Given data →
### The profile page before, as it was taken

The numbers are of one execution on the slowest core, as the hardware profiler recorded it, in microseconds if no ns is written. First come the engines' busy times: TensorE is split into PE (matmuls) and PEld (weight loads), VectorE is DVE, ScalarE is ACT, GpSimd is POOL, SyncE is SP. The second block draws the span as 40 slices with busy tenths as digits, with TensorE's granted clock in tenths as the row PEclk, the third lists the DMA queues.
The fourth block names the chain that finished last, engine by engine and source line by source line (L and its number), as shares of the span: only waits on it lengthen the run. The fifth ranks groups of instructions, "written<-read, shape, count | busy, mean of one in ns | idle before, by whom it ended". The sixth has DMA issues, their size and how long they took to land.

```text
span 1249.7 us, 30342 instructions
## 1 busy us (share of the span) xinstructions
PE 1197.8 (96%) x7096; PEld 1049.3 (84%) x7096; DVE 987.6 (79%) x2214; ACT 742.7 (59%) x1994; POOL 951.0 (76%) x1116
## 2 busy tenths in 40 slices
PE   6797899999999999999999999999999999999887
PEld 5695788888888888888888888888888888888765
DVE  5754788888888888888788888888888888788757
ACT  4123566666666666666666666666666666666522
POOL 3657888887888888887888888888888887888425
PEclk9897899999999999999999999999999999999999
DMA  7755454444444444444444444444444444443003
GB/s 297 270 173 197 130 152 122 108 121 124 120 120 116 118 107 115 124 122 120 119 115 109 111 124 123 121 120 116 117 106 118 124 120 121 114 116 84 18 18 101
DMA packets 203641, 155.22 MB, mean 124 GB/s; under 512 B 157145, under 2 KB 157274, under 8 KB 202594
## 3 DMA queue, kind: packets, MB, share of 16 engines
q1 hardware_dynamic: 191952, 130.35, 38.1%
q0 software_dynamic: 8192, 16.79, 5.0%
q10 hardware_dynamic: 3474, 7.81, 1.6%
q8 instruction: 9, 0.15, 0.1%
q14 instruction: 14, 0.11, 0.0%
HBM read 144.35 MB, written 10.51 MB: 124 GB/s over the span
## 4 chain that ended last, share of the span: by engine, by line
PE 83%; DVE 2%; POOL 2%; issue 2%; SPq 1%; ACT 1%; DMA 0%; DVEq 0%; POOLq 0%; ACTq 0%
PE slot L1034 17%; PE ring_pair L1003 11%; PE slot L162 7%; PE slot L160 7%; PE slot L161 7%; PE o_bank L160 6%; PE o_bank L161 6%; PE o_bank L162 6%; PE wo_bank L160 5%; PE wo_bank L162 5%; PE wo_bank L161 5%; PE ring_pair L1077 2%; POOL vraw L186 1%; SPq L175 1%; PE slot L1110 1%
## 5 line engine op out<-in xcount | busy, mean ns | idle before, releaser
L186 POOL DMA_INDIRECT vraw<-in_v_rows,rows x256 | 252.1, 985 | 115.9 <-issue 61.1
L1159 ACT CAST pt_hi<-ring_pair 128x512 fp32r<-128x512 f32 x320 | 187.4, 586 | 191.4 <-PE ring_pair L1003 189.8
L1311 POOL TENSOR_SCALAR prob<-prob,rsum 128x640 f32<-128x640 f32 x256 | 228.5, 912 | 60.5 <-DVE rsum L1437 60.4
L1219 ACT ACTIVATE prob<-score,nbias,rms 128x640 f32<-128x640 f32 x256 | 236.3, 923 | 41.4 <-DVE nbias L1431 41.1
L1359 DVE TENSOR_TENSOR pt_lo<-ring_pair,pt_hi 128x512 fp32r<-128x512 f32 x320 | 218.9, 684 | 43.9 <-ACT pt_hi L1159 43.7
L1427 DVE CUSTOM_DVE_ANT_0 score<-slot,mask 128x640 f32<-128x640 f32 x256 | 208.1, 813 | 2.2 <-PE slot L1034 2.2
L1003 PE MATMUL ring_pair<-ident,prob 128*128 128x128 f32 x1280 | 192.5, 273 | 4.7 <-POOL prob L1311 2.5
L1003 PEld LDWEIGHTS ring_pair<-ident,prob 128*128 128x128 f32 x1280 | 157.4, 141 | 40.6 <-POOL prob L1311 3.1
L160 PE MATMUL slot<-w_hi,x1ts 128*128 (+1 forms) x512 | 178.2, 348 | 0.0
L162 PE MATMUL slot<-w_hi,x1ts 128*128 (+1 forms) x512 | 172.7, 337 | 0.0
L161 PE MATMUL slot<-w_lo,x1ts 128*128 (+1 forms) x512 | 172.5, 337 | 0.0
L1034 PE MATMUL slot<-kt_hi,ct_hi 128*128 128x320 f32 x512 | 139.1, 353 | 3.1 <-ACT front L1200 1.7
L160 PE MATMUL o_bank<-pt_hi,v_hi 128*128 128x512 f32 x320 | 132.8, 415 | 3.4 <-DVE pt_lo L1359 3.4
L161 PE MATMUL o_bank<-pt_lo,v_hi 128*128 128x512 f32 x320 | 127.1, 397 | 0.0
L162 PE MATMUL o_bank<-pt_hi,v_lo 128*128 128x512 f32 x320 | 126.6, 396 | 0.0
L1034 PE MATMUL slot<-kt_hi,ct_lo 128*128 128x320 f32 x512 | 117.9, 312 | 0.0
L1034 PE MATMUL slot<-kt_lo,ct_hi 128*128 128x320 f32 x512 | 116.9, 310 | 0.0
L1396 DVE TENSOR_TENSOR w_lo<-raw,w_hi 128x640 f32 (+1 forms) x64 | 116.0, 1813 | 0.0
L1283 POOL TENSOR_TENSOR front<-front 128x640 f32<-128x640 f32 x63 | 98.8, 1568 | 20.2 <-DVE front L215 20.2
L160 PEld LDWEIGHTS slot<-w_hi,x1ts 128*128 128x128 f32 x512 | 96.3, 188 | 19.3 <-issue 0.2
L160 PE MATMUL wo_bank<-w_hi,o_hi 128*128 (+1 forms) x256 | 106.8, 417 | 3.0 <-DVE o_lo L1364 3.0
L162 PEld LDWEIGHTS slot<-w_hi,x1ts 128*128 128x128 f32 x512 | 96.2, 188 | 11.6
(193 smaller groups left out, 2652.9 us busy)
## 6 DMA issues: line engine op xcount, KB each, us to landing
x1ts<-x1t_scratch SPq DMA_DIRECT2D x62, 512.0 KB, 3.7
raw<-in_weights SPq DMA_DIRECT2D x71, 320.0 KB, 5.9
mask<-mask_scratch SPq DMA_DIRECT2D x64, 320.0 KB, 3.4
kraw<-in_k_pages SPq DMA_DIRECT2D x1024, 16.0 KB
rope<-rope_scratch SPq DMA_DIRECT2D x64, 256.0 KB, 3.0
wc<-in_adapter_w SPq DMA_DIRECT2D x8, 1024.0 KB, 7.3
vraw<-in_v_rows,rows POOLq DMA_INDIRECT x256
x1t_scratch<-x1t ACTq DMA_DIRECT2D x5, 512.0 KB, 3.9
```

Exercise directions → State the number of lines in the records that hold the string "score", and add nothing.

Reply → 2